Her roman belirli derecelerde otobiyografiktir. Elbette 'Cemil Reloaded' da öyledir. Tabii bu 'belirli dereceler' önemli. Belki bu romanımda daha fazla olduğu söylenebilir. Evet, romandaki pek çok olay yazarın yakınlarında geçmiş olabilir. Yazarın canını bir daha iyileşemeyecek ölçüde acıtmış olabilir. Belki de o nedenle yazar otuz küsur sene sonra böyle bir kitap yazma ihtiyacı duymuş olabilir. Kim bilir?
Düşünsenize adamın biri gidiyor Maldivlerde bir ada satın alıyor, adını Ebu Eyyub el Ensari koyuyor orada deniz ve güneş ticareti yapıyor! Daha nasıl ve ne kadar yalnızlaşabiliriz ki? Kutsalların bu denli ucuza satıldığı bir dünyada bizi yalnızlıklarımızdan hangi ortak duygu çıkarabilir ki? Çoğalmanın ve paylaşmanın tüm yollarını yok ettikten sonra yalnızlıkta şikâyet etmenin bir anlamı olabilir mi?

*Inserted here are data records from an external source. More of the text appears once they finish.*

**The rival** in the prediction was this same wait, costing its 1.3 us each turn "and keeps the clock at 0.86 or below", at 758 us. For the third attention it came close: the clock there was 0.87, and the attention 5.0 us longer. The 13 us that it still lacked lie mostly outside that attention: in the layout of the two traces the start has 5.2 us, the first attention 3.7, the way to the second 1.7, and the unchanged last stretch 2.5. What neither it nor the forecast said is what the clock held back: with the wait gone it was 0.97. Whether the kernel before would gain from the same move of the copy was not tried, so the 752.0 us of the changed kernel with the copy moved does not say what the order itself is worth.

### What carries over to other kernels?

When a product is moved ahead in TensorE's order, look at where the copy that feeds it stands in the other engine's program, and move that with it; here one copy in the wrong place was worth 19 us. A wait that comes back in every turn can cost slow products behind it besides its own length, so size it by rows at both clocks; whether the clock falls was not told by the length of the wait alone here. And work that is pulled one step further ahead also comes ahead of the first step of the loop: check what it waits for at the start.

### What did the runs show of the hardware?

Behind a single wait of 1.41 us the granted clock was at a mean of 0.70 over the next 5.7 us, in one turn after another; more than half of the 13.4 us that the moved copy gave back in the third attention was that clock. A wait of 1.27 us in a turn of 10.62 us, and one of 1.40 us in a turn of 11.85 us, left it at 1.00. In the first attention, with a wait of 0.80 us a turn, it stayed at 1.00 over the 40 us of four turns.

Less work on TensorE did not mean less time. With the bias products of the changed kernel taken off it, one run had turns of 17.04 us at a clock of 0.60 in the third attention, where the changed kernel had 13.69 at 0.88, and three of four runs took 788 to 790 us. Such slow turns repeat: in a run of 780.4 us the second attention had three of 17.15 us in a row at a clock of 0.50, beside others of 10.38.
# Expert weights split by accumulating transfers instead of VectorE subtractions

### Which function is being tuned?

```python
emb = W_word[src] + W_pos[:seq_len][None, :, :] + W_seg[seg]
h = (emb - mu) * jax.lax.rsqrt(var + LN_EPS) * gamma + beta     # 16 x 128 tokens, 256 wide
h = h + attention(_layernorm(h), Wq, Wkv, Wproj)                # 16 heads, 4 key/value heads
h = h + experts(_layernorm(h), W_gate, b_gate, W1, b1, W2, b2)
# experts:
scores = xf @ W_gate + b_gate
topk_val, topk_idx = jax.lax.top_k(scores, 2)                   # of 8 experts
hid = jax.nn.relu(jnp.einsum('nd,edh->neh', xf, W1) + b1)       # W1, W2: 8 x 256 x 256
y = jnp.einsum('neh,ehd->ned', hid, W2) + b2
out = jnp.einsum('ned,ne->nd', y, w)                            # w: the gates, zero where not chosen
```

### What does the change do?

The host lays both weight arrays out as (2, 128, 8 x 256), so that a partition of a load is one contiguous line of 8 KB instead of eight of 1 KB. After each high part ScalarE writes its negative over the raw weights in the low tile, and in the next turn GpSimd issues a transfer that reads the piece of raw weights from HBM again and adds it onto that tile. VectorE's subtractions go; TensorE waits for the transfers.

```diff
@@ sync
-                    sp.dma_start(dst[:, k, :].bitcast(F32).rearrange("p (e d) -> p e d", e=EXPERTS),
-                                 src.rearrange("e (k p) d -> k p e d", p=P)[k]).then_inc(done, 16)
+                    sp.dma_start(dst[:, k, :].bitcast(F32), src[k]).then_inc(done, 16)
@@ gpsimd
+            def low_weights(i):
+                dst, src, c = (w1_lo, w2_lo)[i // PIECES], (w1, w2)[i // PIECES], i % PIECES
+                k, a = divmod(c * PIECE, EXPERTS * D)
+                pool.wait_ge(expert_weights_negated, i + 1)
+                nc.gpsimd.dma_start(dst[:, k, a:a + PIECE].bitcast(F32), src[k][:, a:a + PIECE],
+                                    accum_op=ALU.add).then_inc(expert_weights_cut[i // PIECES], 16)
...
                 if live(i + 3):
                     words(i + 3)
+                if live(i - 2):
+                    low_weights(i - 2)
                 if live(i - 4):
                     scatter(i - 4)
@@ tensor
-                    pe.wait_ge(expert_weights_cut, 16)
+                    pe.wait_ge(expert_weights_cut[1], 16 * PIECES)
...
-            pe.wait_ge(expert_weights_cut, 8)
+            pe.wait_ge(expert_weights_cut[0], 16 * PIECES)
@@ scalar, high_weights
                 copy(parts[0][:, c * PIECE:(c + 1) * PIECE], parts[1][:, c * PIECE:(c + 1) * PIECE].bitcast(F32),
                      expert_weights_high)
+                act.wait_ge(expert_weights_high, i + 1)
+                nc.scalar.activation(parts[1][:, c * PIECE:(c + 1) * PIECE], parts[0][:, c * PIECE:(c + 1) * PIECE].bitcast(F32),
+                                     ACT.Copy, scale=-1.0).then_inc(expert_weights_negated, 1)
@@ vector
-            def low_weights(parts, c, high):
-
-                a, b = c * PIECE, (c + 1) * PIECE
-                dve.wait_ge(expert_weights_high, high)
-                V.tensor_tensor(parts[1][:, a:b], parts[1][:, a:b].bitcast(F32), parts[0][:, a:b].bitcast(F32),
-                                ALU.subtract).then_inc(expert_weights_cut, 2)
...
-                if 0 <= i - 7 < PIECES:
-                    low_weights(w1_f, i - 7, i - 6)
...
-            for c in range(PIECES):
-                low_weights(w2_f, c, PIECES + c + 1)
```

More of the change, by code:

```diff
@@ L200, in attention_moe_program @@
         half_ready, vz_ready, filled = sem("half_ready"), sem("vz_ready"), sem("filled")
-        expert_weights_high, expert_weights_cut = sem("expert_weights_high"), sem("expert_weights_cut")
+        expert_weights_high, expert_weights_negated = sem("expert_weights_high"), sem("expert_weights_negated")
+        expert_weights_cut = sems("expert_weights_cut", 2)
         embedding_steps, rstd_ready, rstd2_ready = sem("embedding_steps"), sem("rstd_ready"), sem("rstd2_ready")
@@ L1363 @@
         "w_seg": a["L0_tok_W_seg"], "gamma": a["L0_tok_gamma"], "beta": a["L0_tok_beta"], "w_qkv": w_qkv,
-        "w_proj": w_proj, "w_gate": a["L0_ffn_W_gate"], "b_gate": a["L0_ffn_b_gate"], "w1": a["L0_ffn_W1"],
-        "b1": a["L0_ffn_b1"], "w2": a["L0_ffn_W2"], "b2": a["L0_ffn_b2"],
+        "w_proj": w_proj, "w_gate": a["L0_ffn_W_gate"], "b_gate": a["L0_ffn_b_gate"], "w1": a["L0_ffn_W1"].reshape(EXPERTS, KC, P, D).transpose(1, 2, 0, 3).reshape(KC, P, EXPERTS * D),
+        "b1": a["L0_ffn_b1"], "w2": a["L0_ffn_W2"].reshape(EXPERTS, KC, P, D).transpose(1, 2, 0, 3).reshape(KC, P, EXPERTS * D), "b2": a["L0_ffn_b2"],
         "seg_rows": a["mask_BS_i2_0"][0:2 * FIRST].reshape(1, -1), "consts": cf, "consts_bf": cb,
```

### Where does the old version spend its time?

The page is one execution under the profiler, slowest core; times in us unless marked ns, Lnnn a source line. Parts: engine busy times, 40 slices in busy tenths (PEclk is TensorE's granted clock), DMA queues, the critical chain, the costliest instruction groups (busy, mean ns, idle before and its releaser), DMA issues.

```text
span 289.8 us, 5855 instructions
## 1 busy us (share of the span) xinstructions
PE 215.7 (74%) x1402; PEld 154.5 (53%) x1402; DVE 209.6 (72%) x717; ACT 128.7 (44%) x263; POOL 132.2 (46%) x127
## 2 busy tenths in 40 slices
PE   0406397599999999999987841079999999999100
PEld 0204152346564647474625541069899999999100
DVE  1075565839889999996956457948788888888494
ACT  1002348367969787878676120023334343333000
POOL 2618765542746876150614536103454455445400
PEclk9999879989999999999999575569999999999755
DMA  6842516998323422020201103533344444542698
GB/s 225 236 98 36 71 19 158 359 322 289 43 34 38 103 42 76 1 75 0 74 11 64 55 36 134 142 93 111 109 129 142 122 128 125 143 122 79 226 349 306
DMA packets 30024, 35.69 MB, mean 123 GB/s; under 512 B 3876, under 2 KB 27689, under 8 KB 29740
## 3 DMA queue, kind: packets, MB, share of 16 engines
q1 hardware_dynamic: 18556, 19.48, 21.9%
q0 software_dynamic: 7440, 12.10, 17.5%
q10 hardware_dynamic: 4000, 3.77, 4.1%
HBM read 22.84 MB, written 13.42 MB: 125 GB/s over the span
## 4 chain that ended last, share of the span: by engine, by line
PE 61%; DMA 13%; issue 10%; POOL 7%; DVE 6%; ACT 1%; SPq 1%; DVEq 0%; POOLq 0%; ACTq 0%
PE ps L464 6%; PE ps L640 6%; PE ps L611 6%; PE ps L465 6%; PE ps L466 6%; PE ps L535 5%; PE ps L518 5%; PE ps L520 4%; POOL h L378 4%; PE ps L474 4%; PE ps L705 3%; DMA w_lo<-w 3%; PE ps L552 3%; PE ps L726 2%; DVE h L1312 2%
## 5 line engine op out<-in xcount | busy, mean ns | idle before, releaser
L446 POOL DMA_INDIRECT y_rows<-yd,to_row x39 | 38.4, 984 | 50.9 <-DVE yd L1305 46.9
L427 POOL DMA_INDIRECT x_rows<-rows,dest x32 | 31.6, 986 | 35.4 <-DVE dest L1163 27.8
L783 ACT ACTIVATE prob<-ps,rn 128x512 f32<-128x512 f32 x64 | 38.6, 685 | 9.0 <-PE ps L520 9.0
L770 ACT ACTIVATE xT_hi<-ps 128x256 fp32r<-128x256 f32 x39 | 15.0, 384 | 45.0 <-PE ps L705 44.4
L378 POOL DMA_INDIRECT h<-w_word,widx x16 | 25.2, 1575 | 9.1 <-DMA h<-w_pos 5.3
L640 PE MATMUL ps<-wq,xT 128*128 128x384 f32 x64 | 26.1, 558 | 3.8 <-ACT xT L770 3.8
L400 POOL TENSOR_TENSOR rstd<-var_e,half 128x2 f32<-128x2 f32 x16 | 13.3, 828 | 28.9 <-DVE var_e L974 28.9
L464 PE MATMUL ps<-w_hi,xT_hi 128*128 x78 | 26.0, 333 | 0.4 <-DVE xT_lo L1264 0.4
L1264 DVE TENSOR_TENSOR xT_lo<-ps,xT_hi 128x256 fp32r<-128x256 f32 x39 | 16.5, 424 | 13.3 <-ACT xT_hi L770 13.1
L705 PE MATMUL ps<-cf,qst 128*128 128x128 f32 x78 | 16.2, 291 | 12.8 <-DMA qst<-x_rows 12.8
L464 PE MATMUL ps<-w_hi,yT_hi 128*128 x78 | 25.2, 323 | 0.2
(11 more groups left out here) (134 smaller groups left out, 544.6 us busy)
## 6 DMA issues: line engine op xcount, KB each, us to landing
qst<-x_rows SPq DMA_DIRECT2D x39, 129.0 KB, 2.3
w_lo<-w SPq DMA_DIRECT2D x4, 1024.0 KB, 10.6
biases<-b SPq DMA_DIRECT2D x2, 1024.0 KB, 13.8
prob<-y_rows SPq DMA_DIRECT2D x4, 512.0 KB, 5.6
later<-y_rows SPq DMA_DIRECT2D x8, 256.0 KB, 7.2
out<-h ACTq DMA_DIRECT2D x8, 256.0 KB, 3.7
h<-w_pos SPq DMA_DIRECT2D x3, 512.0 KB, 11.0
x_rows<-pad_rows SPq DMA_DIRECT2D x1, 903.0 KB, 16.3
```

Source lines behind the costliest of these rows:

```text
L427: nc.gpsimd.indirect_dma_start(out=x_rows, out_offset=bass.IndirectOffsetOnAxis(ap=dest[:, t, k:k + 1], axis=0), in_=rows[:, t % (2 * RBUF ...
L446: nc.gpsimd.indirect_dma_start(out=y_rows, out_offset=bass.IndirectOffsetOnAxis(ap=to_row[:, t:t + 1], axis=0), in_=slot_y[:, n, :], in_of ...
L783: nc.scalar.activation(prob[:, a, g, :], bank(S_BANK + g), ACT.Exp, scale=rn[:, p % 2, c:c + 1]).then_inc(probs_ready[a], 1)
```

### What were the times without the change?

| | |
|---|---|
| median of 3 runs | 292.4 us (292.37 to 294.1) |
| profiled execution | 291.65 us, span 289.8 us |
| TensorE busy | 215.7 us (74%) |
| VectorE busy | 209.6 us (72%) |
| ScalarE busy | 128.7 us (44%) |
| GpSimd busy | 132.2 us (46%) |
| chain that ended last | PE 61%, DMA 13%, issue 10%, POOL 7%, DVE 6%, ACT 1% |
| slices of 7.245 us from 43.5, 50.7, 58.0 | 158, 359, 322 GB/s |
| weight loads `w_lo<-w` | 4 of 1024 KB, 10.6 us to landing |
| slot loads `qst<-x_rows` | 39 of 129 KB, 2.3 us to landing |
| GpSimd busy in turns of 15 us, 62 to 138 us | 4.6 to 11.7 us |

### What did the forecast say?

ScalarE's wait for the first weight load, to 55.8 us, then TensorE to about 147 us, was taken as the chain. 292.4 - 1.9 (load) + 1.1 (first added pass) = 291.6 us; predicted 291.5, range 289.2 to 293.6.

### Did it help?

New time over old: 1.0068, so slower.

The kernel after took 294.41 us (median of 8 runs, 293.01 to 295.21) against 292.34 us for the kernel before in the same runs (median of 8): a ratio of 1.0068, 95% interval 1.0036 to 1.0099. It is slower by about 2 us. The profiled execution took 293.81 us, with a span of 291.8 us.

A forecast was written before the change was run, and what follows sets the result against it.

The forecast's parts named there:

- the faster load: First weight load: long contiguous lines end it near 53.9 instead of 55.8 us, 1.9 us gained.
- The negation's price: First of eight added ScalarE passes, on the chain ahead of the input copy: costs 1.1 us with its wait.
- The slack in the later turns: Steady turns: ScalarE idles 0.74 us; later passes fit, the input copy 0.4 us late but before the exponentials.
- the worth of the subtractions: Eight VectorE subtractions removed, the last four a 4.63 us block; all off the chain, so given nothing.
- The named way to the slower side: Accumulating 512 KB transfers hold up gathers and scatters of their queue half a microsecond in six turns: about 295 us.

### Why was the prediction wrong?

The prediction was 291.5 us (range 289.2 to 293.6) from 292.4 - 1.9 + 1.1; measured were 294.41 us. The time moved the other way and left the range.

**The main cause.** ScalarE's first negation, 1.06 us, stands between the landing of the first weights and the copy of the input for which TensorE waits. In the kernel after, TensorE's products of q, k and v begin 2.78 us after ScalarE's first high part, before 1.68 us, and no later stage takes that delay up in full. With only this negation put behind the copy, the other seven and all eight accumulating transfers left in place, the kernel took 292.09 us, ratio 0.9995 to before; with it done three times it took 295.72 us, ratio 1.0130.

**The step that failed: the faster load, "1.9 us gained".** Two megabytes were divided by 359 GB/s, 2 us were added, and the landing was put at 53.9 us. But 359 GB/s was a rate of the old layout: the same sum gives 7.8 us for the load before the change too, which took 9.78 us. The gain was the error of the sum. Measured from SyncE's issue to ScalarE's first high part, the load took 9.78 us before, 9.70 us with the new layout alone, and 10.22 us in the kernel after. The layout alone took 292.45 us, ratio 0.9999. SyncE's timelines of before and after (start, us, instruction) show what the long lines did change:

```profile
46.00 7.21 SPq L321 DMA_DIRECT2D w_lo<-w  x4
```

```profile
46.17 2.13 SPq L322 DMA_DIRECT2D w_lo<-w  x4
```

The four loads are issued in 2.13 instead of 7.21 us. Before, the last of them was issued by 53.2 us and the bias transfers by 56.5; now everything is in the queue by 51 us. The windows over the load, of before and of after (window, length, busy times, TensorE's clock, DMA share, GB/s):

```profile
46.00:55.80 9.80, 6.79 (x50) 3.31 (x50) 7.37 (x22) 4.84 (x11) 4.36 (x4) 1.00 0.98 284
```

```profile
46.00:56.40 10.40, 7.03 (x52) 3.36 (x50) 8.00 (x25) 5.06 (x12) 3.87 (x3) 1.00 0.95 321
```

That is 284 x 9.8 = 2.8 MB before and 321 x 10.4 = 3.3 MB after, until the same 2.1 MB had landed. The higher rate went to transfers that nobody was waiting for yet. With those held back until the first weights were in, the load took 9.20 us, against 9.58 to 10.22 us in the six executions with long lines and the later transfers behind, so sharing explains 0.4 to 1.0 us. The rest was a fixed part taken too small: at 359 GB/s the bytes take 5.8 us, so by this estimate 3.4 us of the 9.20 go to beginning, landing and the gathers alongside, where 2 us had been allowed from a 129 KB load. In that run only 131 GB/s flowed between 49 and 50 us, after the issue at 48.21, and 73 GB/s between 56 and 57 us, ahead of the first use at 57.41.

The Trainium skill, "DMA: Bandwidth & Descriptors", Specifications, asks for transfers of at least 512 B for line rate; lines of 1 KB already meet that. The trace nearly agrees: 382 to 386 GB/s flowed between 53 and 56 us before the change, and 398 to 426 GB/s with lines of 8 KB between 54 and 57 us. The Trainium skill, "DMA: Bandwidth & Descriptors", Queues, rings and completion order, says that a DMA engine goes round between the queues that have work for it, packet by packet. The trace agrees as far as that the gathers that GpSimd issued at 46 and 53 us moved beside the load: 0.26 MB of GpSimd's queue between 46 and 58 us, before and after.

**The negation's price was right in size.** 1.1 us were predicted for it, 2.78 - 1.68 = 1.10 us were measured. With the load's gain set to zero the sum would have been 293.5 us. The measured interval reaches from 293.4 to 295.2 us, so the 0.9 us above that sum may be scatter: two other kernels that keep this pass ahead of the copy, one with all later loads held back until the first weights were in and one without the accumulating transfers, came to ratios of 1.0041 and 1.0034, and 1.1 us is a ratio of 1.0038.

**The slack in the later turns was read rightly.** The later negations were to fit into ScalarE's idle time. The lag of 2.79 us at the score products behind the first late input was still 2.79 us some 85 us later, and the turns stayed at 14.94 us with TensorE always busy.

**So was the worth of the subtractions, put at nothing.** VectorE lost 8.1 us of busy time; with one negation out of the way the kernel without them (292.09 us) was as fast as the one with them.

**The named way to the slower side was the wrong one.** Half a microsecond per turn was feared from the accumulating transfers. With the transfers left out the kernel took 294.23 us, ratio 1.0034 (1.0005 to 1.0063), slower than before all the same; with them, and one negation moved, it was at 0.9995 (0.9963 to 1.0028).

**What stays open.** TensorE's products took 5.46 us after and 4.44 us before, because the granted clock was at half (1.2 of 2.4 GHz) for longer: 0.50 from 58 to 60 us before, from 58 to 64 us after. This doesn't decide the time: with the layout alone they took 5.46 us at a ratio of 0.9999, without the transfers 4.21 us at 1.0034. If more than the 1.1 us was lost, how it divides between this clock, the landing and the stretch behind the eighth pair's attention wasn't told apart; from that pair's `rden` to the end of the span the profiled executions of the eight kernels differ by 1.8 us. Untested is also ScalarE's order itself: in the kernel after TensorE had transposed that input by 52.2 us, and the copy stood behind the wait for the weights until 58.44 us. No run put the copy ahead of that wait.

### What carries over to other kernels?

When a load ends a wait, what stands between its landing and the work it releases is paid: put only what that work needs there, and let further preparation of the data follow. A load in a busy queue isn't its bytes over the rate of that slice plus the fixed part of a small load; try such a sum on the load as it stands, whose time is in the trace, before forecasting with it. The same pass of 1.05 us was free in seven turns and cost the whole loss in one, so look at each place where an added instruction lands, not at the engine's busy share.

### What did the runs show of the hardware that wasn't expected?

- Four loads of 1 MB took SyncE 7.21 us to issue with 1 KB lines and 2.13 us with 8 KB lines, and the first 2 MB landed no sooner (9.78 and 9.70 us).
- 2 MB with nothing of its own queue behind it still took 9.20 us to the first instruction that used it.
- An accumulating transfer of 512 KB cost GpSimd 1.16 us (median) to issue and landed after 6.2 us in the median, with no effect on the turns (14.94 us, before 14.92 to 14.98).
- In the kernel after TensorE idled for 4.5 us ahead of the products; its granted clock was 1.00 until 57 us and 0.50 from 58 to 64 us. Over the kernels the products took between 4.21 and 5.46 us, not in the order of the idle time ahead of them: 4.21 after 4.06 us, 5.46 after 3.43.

Cemil hem mağdur hem kahraman. Kahraman çünkü o darbeye bile kafa tutan bir geleneğin adamı. Onun geleneğinde karından konuşma yok, takiyye yok, beğenmediği gidişat karşısında gizli gizli beddualara sığınmak yok. Açıkça çıkıp itirazını ortaya koymak, 'tırnağ ilen, diş ilen' direnmek ve elbette bedelini ödeyip 'mağdur' olmak var. Ama bu öyle küçücük bir can acısında 'neler çektik biz' türküleri söyleten tarzda bir mağduriyet edebiyatı da yaratmıyor. Mağruriyet içinde yaşanan bir mağduriyet bu. Sık sık 'sizler neredeydiniz' sorusunu da soran bir tavır.
CEMİL 'YENİ YOLLAR' BUL DER
Cemil bugünün insanına ancak 'eski yollar yol değil, yeni yollar bul sevgili kardeşim' der. Bunu söylerken gözünden bir damla yaş düşer yanağına.
Nietzsche'nin meşhur sözüdür; 'Boşluğa uzun süre bakarsanız, boşluk da sizin içinize bakar'. Tarihin cilveli bir oyunudur sanki. Her keresinde mazlumlar zulme son vermek için ortaya çıkar ve sonra büyük acılardan geçerek olağanüstü coşkulu bir şekilde 'zafere ulaşırlar'. Sonra o zafere övgüler, marşlar, destanlar yazarlar. Şehitlerinin arkasından ağıtlar döker, anıtlar dikerler. O günleri yaşayanlar bununla sonsuza kadar övünür ve üzerinden yıllar geçse de yaşamlarını o anılarla süslerler. Sonra bir gün birileri çıkar karşılarına ve mazlum olduklarını 'iddia' ederler. Berikiler şaşırır. İnkâr ederler. Kendilerinin zulme karşı olduklarını söylerler. Ama işte nasıl olduysa kendileri şimdi zalim olmuşlardır. İşte kastettiğim 'yeni' olma hali buna imkân vermeyecek bir haldir. Zalime dönüşmeyecek bir mazlum bulduğunuzda peşinden gidiniz!